### Task requirements
Return only those lines of the records below in which "deviation" appears.

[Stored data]

• • •

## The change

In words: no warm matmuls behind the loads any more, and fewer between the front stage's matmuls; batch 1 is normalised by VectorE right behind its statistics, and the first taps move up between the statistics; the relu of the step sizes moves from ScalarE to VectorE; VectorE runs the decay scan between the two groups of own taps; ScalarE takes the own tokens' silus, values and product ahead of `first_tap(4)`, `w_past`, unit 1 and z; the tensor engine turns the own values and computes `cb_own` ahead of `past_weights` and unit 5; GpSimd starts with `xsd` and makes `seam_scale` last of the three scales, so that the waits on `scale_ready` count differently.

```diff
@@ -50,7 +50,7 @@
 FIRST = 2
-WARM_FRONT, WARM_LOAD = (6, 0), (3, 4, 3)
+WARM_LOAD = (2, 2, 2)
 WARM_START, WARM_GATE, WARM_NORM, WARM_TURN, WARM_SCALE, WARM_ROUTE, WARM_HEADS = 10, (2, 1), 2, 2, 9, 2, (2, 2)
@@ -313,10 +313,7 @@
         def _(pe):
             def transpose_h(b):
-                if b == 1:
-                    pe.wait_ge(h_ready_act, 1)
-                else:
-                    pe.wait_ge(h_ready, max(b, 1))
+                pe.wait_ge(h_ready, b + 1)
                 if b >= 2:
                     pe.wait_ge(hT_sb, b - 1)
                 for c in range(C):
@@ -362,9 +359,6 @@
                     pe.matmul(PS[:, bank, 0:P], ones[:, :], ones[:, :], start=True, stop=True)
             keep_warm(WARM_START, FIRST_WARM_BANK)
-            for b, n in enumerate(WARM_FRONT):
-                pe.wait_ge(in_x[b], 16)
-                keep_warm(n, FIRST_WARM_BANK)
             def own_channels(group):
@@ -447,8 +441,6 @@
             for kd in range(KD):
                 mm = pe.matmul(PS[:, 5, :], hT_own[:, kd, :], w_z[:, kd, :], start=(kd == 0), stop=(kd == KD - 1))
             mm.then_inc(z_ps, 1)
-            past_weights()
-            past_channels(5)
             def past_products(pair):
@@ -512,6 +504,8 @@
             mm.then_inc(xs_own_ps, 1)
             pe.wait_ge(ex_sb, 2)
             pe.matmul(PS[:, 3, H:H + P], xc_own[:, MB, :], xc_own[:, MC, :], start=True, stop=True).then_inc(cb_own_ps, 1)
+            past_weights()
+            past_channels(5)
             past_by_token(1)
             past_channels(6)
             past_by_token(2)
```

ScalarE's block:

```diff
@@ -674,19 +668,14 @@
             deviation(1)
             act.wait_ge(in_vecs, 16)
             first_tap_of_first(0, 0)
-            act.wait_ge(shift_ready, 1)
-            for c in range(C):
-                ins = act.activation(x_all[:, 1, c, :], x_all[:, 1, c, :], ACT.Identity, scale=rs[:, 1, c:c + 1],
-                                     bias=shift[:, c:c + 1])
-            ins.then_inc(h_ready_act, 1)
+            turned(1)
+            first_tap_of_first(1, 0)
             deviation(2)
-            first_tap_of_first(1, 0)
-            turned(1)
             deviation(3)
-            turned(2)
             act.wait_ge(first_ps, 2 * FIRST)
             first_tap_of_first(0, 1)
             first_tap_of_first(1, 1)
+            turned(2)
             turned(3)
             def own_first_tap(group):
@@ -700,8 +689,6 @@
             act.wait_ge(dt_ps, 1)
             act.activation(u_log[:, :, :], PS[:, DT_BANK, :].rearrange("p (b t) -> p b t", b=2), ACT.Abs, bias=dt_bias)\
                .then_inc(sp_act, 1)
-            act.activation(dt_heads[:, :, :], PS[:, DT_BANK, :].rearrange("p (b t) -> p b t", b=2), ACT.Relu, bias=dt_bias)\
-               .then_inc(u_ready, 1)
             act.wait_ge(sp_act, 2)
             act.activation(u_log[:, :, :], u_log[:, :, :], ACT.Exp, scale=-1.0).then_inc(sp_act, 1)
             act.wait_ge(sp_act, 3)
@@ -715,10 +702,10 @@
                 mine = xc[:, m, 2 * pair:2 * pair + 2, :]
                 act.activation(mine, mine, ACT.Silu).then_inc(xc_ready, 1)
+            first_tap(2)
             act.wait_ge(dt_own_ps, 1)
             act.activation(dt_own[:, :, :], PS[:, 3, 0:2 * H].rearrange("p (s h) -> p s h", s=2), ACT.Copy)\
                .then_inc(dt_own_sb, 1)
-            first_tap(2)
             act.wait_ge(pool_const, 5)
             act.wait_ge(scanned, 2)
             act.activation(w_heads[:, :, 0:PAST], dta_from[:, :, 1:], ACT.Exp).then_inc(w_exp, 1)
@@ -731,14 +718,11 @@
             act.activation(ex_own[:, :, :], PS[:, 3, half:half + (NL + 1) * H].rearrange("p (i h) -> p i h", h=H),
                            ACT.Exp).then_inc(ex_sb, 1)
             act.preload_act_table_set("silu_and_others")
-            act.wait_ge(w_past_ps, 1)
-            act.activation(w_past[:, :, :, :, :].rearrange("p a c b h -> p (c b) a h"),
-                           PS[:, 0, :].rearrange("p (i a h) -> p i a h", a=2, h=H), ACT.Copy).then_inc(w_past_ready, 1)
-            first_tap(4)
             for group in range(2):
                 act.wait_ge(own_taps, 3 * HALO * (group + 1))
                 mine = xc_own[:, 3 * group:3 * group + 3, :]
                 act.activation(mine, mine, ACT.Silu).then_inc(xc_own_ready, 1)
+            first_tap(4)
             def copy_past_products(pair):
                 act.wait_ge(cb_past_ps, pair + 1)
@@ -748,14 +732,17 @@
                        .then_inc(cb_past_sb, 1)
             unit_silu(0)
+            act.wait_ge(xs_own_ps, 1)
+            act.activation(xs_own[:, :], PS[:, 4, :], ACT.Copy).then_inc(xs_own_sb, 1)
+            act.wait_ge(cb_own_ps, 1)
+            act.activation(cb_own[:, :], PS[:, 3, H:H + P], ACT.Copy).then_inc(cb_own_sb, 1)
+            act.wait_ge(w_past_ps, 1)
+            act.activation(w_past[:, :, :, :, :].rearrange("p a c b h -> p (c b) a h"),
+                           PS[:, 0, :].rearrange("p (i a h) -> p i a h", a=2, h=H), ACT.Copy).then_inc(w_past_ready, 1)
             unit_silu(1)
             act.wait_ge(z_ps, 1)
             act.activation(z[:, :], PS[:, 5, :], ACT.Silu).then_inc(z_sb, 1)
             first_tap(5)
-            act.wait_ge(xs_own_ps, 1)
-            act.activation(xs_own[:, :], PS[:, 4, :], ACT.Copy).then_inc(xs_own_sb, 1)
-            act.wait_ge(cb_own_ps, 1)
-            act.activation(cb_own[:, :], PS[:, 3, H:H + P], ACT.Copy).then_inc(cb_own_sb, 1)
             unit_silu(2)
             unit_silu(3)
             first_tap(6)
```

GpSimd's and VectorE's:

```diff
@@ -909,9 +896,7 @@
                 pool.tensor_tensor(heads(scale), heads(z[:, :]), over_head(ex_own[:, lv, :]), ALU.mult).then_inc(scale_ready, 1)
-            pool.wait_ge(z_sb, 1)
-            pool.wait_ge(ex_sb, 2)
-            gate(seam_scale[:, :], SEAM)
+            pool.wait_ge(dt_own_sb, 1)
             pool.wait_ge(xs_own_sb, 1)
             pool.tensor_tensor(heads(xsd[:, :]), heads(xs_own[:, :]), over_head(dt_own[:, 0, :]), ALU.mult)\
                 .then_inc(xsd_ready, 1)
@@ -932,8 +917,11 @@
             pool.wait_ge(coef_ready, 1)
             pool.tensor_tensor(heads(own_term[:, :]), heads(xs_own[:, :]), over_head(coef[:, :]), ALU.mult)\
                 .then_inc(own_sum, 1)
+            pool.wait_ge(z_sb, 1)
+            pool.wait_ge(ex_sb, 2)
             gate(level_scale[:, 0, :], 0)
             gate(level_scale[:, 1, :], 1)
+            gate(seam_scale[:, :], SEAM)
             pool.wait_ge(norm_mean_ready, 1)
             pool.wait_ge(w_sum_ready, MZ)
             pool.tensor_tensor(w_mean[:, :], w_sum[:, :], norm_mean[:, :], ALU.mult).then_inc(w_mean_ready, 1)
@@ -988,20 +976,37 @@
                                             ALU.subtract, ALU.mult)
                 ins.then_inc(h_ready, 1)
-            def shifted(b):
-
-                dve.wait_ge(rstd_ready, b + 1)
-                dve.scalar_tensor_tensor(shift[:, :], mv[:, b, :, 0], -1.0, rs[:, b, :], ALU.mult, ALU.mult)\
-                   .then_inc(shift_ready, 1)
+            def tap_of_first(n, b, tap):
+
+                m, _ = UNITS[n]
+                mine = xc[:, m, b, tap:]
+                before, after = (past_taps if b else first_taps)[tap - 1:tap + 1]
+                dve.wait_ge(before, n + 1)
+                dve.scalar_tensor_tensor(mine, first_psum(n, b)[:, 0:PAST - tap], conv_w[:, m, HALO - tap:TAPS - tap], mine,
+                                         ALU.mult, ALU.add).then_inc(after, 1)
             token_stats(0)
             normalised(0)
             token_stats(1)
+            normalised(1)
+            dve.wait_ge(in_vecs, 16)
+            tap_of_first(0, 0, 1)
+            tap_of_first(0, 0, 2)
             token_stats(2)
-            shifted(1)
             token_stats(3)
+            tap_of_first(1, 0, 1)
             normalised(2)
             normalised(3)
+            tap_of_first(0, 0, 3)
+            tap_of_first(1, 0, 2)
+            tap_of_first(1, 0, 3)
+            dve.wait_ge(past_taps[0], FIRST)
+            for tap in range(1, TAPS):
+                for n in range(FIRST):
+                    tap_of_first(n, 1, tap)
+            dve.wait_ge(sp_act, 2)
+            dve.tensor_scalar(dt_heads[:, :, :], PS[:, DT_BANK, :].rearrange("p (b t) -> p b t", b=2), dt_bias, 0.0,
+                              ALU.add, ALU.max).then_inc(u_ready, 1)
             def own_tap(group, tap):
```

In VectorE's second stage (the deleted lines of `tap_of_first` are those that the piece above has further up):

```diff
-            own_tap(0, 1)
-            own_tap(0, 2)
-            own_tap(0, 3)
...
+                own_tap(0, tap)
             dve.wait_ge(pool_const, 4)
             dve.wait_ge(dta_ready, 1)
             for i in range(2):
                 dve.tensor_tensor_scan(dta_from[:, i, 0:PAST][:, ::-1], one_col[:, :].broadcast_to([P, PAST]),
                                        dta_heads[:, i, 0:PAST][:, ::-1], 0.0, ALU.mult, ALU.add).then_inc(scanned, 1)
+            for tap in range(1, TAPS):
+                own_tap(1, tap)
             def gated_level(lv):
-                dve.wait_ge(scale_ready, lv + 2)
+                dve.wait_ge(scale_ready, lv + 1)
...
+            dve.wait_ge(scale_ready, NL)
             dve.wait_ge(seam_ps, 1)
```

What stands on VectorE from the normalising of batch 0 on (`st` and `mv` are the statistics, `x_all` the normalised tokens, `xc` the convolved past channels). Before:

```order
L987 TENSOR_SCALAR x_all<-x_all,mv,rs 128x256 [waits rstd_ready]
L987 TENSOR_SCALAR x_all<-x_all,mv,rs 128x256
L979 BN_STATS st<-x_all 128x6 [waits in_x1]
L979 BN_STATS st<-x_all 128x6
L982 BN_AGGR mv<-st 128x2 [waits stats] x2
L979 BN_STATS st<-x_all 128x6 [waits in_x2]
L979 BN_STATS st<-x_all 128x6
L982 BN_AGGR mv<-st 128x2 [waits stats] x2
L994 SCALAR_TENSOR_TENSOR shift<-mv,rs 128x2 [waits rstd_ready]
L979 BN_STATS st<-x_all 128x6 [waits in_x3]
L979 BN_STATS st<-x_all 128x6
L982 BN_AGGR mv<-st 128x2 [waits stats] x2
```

• • •

### Answer to this problem
             deviation(1)
             deviation(2)
             deviation(3)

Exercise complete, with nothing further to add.